Abstract

An 81-year-old man with a past history of diabetes, hypertension, ischaemic heart disease and cerebrovascular disease was admitted to hospital with hypotension and bradycardic collapse. Owing to persistent hypotension and a low urine output, an indwelling catheter (IDC) was inserted per urethra and a cardiac pacemaker was placed the following day. A serum prostate-specific antigen (PSA) level was back-ordered on initial bloods taken before IDC insertion, as passing the catheter was difficult and he was noted to have an enlarged prostate. A trial of void without catheter was successful 24 hours after initial insertion, leading to discharge that evening He represented to the emergency department in acute urinary retention the day following discharge and gave no past history of significant lower urinary tract symptoms.
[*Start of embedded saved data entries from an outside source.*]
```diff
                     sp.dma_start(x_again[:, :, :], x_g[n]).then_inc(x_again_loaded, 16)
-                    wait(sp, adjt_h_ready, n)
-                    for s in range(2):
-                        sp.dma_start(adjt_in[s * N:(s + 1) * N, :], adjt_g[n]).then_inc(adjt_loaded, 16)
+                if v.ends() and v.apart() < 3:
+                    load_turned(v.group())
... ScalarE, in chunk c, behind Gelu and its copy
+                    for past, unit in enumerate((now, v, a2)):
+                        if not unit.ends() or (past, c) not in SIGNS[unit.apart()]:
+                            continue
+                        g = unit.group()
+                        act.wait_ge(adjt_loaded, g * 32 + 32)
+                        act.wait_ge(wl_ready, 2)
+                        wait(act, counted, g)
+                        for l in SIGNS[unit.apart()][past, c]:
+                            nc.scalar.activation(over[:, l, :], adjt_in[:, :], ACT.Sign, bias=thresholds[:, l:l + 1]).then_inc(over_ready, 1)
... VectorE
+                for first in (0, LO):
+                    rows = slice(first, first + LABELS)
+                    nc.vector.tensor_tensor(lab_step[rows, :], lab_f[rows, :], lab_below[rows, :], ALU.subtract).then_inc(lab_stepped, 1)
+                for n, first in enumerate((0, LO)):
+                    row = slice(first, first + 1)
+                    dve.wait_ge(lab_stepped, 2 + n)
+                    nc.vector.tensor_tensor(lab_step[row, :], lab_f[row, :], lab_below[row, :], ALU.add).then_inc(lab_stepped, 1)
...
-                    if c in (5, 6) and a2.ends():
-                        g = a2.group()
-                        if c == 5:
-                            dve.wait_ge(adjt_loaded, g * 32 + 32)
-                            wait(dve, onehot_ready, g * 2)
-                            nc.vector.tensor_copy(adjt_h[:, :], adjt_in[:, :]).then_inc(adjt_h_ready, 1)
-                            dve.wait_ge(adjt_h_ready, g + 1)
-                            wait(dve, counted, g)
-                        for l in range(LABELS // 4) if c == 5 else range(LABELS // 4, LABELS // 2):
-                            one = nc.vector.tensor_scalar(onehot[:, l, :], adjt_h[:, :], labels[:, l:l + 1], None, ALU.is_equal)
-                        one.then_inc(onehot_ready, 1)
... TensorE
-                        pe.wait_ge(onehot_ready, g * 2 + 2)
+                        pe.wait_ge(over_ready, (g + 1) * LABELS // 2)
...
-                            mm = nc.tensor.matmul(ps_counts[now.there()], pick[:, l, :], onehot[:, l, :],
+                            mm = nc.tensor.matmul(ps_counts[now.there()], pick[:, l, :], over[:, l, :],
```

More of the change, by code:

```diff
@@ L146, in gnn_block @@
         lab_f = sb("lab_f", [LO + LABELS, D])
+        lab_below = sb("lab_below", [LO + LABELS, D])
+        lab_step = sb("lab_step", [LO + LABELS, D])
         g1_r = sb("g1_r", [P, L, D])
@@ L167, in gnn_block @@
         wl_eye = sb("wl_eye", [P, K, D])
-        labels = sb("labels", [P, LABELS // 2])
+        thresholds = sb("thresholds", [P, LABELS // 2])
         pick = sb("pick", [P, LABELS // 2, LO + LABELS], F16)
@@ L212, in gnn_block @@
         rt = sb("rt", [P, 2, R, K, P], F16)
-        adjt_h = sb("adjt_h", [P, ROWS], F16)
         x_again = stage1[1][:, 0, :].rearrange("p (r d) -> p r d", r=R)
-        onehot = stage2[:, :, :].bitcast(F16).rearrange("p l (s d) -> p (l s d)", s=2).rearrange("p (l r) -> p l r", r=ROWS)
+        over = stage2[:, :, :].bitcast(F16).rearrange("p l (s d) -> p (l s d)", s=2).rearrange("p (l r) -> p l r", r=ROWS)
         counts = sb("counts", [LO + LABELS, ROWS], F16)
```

An IDC was again inserted draining 700 ml and notes were obtained from his previous admission indicating that he had a PSA of 933 ng/ml (Immulite 2000, Diagnostic Products Corporation, Los Angeles, USA) on admission. The plan was for staging of prostate cancer and needle biopsy in the future to confirm the diagnosis. On examination, his prostate was enlarged and firm with no obvious nodular change. A bone scan was negative for metastatic prostate cancer. Prostatic needle biopsies (18 gauge) were undertaken revealing benign glands and also the edge of coagulative necrosis (Figure 1). The necrosis involved both stroma and glands, and was surrounded by a zone of immature fibrous tissue containing nests of metaplastic squamous epithelium (Figure 2). Findings were consistent with prostatic infarction and there was no evidence of malignancy. A repeat serum PSA demonstrated a rapid descent to 9.3 ng/ml. The patient was discharged after a successful trial of void and is now catheter free.